Bayesian Logistic Regression

Description

Performas Metropolis Hastings on the logistic regression model to draw sample from posterior. Uses a matched curvature Student's t candidate generating distribution with 4 degrees of freedom to give heavy tails.

Usage

BayesLogistic(
  y,
  x,
  steps = 1000,
  priorMean = NULL,
  priorVar = NULL,
  mleMean = NULL,
  mleVar,
  startValue = NULL,
  randomSeed = NULL,
  plots = FALSE
)

Arguments

y

the binary response vector

x

matrix of covariates

steps

the number of steps to use in the Metropolis-Hastings updating

priorMean

the mean of the prior

priorVar

the variance of the prior

mleMean

the mean of the matched curvature likelihood

mleVar

the covariance matrix of the matched curvature likelihood

startValue

a vector of starting values for all of the regression coefficients including the intercept

randomSeed

a random seed to use for different chains

plots

Plot the time series and auto correlation functions for each of the model coefficients

Value

A list containing the following components:

beta

a data frame containing the sample of the model coefficients from the posterior distribution

mleMean

the mean of the matched curvature likelihood.
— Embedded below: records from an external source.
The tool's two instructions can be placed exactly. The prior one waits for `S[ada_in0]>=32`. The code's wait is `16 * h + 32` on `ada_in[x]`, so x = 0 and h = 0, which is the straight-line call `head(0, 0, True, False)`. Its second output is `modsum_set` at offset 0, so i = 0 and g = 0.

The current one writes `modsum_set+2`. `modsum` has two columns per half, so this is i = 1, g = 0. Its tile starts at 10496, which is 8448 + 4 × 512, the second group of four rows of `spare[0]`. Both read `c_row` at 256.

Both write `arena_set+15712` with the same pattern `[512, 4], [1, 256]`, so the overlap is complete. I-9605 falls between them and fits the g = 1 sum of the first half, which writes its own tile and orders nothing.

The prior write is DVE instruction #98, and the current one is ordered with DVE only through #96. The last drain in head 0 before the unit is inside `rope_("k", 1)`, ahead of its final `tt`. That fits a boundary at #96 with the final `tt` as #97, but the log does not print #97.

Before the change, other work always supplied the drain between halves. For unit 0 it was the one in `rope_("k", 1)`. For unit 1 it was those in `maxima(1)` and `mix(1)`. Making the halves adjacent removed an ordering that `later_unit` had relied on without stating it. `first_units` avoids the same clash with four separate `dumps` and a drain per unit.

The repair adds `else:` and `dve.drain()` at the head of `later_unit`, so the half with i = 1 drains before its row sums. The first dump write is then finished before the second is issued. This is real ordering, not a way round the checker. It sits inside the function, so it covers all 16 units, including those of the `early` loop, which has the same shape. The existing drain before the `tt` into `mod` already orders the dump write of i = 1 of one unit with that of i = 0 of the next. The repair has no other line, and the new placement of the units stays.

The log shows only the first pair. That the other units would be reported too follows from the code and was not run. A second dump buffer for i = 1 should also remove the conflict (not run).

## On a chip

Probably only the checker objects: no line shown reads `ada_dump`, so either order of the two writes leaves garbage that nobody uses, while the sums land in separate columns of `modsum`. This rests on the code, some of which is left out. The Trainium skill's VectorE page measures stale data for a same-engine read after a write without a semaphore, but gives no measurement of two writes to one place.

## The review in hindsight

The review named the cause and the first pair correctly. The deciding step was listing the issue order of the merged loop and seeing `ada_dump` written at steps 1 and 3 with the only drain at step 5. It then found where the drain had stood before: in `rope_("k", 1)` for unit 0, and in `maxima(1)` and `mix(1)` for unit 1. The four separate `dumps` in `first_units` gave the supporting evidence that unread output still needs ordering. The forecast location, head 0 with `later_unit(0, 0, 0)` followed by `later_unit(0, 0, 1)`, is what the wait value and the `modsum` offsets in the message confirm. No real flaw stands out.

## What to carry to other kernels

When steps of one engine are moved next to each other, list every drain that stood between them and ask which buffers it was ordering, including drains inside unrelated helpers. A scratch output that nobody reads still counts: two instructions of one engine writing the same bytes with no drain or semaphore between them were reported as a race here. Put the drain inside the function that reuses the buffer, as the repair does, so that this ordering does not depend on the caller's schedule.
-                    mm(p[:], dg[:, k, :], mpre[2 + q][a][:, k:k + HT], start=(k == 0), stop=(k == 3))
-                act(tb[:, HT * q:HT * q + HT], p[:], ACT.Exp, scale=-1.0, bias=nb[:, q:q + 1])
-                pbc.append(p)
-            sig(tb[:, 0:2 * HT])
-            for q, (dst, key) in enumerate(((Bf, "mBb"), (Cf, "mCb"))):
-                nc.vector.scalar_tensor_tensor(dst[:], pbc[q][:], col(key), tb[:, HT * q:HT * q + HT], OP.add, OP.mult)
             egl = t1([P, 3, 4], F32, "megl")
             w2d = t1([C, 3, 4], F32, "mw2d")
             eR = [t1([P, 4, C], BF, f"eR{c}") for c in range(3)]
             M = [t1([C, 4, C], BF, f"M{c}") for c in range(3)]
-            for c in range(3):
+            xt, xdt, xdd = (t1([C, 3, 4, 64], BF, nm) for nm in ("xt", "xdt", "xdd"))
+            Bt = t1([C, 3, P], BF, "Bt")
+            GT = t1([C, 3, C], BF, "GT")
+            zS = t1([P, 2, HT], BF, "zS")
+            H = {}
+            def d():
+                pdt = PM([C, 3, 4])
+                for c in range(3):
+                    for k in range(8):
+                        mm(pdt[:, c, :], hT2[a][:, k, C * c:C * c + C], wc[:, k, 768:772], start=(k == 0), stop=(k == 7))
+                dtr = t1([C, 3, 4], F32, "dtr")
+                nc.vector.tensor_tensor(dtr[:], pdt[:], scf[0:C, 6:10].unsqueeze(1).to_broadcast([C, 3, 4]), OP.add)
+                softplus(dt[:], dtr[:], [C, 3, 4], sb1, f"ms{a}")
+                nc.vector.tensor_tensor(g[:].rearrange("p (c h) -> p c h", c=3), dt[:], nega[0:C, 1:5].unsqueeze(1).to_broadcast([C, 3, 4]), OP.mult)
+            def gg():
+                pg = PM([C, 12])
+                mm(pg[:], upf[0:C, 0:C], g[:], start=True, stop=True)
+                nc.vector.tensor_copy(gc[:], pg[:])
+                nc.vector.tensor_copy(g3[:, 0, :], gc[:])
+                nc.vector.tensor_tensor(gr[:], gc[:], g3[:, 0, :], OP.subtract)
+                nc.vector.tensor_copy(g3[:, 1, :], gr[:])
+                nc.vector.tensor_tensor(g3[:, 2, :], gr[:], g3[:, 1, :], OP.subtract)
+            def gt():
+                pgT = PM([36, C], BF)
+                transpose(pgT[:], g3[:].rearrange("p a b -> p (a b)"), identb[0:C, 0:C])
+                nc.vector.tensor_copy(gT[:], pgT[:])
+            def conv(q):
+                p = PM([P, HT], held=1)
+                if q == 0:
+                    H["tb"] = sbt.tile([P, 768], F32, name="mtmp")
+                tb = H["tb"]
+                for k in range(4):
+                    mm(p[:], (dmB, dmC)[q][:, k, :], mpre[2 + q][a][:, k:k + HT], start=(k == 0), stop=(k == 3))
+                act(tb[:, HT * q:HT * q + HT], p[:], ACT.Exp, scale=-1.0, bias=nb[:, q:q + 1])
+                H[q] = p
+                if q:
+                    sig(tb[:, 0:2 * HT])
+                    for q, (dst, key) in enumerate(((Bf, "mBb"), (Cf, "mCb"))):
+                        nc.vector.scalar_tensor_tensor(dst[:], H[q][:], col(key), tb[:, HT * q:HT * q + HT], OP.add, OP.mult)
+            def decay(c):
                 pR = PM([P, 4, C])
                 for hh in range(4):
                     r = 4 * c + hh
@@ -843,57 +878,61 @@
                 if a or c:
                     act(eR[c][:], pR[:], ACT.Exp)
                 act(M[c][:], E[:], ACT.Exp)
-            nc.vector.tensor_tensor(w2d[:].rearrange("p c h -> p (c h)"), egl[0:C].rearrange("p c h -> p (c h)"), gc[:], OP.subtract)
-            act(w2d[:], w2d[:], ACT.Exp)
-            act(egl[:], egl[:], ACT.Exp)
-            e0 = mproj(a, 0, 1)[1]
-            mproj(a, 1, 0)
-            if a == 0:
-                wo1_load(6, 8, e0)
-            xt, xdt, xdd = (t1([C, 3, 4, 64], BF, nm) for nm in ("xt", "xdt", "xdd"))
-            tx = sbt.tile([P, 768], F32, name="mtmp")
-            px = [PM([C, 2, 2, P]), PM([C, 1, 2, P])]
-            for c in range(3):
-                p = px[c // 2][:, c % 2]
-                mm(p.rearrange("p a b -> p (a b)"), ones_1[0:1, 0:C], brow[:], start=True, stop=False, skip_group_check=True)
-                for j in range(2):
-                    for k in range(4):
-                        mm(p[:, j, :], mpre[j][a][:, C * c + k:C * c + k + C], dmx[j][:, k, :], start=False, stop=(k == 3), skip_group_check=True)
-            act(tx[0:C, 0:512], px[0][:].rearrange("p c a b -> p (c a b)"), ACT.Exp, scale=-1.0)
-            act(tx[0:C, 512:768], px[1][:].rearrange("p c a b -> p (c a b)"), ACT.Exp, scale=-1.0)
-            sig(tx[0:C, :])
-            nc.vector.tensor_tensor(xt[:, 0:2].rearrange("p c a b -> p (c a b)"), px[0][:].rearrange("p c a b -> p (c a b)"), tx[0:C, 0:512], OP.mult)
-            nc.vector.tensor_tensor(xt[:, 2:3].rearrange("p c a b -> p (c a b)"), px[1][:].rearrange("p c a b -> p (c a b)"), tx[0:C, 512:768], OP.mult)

This is useful if you've used a training set to estimate the value and wish to use it with another data set

mleVar

the covariance matrix of the matched curvature likelihood. See mleMean for why you'd want this

Examples

data(logisticTest.df)
BayesLogistic(logisticTest.df$y, logisticTest.df$x)

Bayesian Pois Regression

Description

Performs Metropolis Hastings on the logistic regression model to draw sample from posterior. Uses a matched curvature Student's t candidate generating distribution with 4 degrees of freedom to give heavy tails.

Usage

BayesPois(
  y,
  x,
  steps = 1000,
  priorMean = NULL,
  priorVar = NULL,
  mleMean = NULL,
  mleVar,
  startValue = NULL,
  randomSeed = NULL,
  plots = FALSE
)

Arguments

y

the binary response vector

x

matrix of covariates

steps

the number of steps to use in the Metropolis-Hastings updating

priorMean

the mean of the prior

priorVar

the variance of the prior

mleMean

the mean of the matched curvature likelihood

mleVar

the covariance matrix of the matched curvature likelihood

startValue

a vector of starting values for all of the regression coefficients including the intercept

randomSeed

a random seed to use for different chains

plots

Plot the time series and auto correlation functions for each of the model coefficients

Value

A list containing the following components:

beta

a data frame containing the sample of the model coefficients from the posterior distribution

mleMean

the mean of the matched curvature likelihood. This is useful if you've used a training set to estimate the value and wish to use it with another data set

mleVar

the covariance matrix of the matched curvature likelihood. See mleMean for why you'd want this

Examples

data(poissonTest.df)
results = BayesPois(poissonTest.df$y, poissonTest.df$x)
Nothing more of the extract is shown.